Agenor’s son gives way a bit; his shield
of lion’s hide repels the snake’s attack;
his thrusting spearhead holds those jaws in check.
The angry serpent snaps at the hard shaft—
Latin [52–83]
no use, his teeth are caught on the hard tip.
Down from his poisonous palate, blood now drips,
staining the green grass, but the wound can’t take
its full effect: the snake draws back his neck—
the shaft cannot sink deep. Yet now at last,
Agenor’s son draws closer, planting fast
the shaft into the serpent’s throat until
the snake, in his retreat, meets at his back
an oak tree: Cadmus spears both tree and neck.

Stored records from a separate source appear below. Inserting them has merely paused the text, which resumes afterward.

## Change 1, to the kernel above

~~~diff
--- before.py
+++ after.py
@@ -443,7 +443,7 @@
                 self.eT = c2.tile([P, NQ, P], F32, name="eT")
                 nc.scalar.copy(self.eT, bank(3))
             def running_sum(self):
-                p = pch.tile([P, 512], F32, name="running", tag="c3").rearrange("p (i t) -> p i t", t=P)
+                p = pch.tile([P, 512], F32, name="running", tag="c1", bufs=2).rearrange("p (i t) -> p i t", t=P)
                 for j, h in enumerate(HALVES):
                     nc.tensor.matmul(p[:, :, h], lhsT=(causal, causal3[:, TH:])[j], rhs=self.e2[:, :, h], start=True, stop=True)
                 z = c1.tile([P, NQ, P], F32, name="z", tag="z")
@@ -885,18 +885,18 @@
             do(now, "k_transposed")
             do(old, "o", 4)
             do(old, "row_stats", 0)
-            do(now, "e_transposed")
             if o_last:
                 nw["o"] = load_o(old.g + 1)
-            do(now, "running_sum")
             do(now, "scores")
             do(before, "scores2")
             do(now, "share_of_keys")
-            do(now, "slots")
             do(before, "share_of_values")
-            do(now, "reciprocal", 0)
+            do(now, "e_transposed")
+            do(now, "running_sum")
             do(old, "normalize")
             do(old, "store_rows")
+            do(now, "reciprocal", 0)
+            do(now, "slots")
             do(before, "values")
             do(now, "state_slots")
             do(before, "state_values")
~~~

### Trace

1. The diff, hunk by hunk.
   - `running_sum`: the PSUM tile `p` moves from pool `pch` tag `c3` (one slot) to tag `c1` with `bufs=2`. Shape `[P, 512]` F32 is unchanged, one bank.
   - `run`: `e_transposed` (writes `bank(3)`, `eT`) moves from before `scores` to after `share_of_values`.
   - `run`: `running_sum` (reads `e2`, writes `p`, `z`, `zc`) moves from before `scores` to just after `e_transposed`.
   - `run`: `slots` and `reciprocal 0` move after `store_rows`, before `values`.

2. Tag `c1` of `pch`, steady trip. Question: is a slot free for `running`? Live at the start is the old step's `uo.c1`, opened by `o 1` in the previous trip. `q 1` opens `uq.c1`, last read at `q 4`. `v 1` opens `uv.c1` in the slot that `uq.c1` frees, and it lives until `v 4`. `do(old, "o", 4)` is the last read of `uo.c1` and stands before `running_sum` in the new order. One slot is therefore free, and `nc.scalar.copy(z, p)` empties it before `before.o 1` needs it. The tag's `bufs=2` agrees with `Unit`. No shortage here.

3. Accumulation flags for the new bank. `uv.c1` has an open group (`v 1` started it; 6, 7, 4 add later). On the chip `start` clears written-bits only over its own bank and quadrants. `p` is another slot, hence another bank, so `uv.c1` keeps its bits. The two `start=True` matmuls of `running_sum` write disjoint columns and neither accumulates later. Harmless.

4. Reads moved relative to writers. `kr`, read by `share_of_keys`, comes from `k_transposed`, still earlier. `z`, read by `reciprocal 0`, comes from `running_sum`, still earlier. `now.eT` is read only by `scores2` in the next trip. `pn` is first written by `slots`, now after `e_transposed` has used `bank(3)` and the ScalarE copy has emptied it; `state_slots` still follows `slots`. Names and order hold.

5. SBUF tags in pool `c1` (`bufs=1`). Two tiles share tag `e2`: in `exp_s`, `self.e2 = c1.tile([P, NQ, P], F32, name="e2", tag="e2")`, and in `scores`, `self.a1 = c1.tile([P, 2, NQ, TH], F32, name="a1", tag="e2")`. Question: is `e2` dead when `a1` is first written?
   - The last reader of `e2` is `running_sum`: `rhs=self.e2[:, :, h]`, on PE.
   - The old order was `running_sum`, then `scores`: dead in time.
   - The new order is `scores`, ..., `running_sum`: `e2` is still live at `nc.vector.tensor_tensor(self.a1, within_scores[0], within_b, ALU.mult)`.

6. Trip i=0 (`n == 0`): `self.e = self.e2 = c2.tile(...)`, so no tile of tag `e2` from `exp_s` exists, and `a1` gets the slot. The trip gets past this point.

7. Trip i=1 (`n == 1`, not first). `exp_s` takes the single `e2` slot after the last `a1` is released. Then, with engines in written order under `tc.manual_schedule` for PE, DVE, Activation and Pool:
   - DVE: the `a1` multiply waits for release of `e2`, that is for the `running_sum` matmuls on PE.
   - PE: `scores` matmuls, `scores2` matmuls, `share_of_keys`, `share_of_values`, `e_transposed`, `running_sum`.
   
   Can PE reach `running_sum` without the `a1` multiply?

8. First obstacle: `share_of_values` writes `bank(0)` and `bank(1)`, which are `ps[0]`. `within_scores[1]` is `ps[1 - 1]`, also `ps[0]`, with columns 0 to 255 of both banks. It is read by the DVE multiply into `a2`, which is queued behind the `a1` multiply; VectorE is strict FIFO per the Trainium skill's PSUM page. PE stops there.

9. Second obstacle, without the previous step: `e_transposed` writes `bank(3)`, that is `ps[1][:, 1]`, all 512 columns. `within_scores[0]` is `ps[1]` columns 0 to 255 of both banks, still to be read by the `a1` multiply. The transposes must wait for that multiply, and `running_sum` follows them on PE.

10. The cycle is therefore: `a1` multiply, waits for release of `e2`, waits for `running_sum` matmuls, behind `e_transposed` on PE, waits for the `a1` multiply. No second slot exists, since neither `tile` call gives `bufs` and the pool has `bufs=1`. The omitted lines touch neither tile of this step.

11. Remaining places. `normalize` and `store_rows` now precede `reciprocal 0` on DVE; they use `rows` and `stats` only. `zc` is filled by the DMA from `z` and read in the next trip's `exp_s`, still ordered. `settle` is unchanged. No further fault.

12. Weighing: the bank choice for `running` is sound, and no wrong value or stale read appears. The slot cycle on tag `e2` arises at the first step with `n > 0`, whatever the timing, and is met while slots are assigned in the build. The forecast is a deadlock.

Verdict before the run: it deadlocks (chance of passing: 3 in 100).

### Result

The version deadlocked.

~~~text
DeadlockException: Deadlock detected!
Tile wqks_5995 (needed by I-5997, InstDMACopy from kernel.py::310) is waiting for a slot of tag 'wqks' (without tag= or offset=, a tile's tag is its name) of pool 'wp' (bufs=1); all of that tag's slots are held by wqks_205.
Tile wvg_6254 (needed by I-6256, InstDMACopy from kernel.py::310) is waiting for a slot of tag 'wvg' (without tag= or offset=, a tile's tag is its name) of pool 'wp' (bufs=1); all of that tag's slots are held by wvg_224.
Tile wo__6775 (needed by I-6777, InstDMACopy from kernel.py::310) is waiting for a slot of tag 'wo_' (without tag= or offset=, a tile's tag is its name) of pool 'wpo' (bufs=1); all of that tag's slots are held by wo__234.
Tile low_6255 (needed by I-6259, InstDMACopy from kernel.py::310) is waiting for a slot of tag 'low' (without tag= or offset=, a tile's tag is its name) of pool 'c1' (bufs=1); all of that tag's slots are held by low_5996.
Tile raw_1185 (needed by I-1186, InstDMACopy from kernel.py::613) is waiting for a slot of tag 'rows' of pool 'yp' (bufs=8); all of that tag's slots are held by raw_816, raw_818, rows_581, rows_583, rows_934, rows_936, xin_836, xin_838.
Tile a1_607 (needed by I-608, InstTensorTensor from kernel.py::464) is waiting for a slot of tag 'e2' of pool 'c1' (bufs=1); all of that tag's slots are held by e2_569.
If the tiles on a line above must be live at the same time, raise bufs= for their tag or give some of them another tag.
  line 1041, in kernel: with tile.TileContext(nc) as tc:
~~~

Beneath the serpent’s mass, the oak tree bends;
and at the lashing of his tail, it groans.
The victor looks at the defeated hulk;
but suddenly he hears a voice (although
he can’t tell where it comes from, it is heard):
“Why, Cadmus, do you stare at that slain snake?
You, too, will be a snake at whom men gaze.”
There, Cadmus, pale, his senses gone, dismayed,
stood—with his hair erect, on end—afraid.
But then Minerva came, that warrior’s aid;
she glided from the sky and ordered him
to plow the ground and then to plant within
the earth the viper’s teeth: these were to be
the seeds of men to come. And he obeyed;
and even as he pressed his plow—as she
had bid him do—he scattered the snake’s teeth
within the ground: from such seed, men would spring.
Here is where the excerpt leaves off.